Evaluation of the Appropriateness and Readability of ChatGPT-4 Responses to Patient Queries on Uveitis

Ophthalmol Sci. 2024 Aug 8;5(1):100594. doi: 10.1016/j.xops.2024.100594. eCollection 2025 Jan-Feb.

Abstract

Purpose: To compare the utility of ChatGPT-4 as an online uveitis patient education resource with existing patient education websites.

Design: Evaluation of technology.

Participants: Not applicable.

Methods: The term "uveitis" was entered into the Google search engine, and the first 8 nonsponsored websites were selected to be enrolled in the study.
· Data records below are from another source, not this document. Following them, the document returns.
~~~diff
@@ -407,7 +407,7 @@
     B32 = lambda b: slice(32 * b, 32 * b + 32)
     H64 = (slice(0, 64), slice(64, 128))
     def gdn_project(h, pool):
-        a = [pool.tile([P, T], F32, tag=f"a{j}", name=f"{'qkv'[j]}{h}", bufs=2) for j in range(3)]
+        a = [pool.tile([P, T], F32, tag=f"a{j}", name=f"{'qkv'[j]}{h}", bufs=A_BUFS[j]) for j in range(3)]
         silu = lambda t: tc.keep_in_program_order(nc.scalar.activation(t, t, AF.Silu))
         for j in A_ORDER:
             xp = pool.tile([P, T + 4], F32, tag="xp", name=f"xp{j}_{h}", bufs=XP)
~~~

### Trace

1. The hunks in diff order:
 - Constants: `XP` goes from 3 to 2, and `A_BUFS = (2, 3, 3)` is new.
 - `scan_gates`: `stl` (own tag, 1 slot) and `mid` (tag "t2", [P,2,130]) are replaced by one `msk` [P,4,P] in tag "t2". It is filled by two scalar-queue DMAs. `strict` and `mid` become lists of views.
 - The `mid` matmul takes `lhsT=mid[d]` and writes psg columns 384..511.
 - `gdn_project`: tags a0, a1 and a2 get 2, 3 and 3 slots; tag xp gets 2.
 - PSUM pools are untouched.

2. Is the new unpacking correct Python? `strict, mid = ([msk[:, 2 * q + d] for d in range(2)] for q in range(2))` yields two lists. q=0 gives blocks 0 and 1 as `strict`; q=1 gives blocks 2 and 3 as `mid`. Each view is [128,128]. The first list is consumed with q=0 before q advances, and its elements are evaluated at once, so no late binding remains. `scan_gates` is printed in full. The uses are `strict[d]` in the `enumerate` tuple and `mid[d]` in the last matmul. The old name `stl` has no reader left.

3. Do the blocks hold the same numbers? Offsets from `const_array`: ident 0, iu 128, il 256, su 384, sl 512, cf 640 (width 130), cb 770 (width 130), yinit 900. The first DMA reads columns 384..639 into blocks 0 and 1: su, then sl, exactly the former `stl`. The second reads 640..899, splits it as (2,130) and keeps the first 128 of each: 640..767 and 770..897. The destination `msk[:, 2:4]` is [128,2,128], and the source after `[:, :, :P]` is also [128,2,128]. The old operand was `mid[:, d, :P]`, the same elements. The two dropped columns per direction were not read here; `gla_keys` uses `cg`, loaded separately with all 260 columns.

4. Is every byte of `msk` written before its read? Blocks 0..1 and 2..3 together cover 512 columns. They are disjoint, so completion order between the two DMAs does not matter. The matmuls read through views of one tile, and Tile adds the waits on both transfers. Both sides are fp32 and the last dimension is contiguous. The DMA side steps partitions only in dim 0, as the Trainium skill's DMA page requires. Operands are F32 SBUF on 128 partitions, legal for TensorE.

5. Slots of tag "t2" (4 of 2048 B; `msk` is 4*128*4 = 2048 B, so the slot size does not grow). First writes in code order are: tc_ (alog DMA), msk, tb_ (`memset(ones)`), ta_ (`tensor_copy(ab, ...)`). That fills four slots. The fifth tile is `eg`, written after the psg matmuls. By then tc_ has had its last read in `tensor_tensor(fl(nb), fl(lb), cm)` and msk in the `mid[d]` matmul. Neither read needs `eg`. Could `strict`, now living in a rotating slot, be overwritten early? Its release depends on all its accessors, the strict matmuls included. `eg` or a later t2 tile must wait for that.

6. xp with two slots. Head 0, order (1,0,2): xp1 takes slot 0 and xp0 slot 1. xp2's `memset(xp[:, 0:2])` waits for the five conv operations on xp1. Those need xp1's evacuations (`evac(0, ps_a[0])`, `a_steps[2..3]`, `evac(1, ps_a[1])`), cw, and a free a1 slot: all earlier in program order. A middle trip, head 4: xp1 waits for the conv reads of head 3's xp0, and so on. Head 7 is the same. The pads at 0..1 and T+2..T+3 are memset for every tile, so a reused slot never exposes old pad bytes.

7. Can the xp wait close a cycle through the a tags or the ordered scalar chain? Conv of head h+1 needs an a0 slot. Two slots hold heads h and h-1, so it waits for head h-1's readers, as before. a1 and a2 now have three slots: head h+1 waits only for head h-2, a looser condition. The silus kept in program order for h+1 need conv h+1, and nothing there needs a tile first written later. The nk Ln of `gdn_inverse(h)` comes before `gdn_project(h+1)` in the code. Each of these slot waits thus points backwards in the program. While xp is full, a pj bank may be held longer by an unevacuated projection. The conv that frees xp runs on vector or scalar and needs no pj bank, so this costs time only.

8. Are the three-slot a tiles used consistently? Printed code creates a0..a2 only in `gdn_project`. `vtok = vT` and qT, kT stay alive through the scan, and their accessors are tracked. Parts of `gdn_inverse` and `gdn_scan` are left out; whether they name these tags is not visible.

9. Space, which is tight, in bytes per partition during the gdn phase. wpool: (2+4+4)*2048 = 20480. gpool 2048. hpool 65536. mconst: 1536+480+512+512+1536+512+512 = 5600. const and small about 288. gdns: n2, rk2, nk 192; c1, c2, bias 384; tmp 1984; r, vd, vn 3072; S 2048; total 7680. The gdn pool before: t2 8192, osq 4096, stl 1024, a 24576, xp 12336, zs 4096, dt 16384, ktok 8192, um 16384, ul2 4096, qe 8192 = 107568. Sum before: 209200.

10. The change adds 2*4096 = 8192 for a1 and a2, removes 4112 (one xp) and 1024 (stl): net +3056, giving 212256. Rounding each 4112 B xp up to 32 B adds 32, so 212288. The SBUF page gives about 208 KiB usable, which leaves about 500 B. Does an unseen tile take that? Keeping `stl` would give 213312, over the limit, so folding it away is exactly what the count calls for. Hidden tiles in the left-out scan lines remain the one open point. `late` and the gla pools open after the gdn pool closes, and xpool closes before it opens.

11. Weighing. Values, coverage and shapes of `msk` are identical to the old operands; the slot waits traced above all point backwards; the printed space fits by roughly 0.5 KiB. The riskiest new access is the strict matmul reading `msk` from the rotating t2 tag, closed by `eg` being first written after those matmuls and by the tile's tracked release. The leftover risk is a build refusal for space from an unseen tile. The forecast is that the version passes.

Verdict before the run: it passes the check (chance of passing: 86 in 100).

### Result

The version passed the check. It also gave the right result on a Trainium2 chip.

Information regarding uveitis for patients was extracted from Healthline, Mayo Clinic, WebMD, National Eye Institute, Ocular Uveitis and Immunology Foundation, American Academy of Ophthalmology, Cleveland Clinic, and National Health Service websites. ChatGPT-4 was then prompted to generate responses about uveitis in both standard and simplified formats. To generate the simplified response, the following request was added to the prompt: 'Please provide a response suitable for the average American adult, at a sixth-grade comprehension level.' Three dual fellowship-trained specialists, all masked to the sources, graded the appropriateness of the contents (extracted from the existing websites) and responses (generated responses by ChatGPT-4) in terms of personal preference, comprehensiveness, and accuracy. Additionally, 5 readability indices, including Flesch Reading Ease, Flesch-Kincaid Grade Level, Gunning Fog Index, Coleman-Liau Index, and Simple Measure of Gobbledygook index were calculated using an online calculator, Readable.com, to assess the ease of comprehension of each answer.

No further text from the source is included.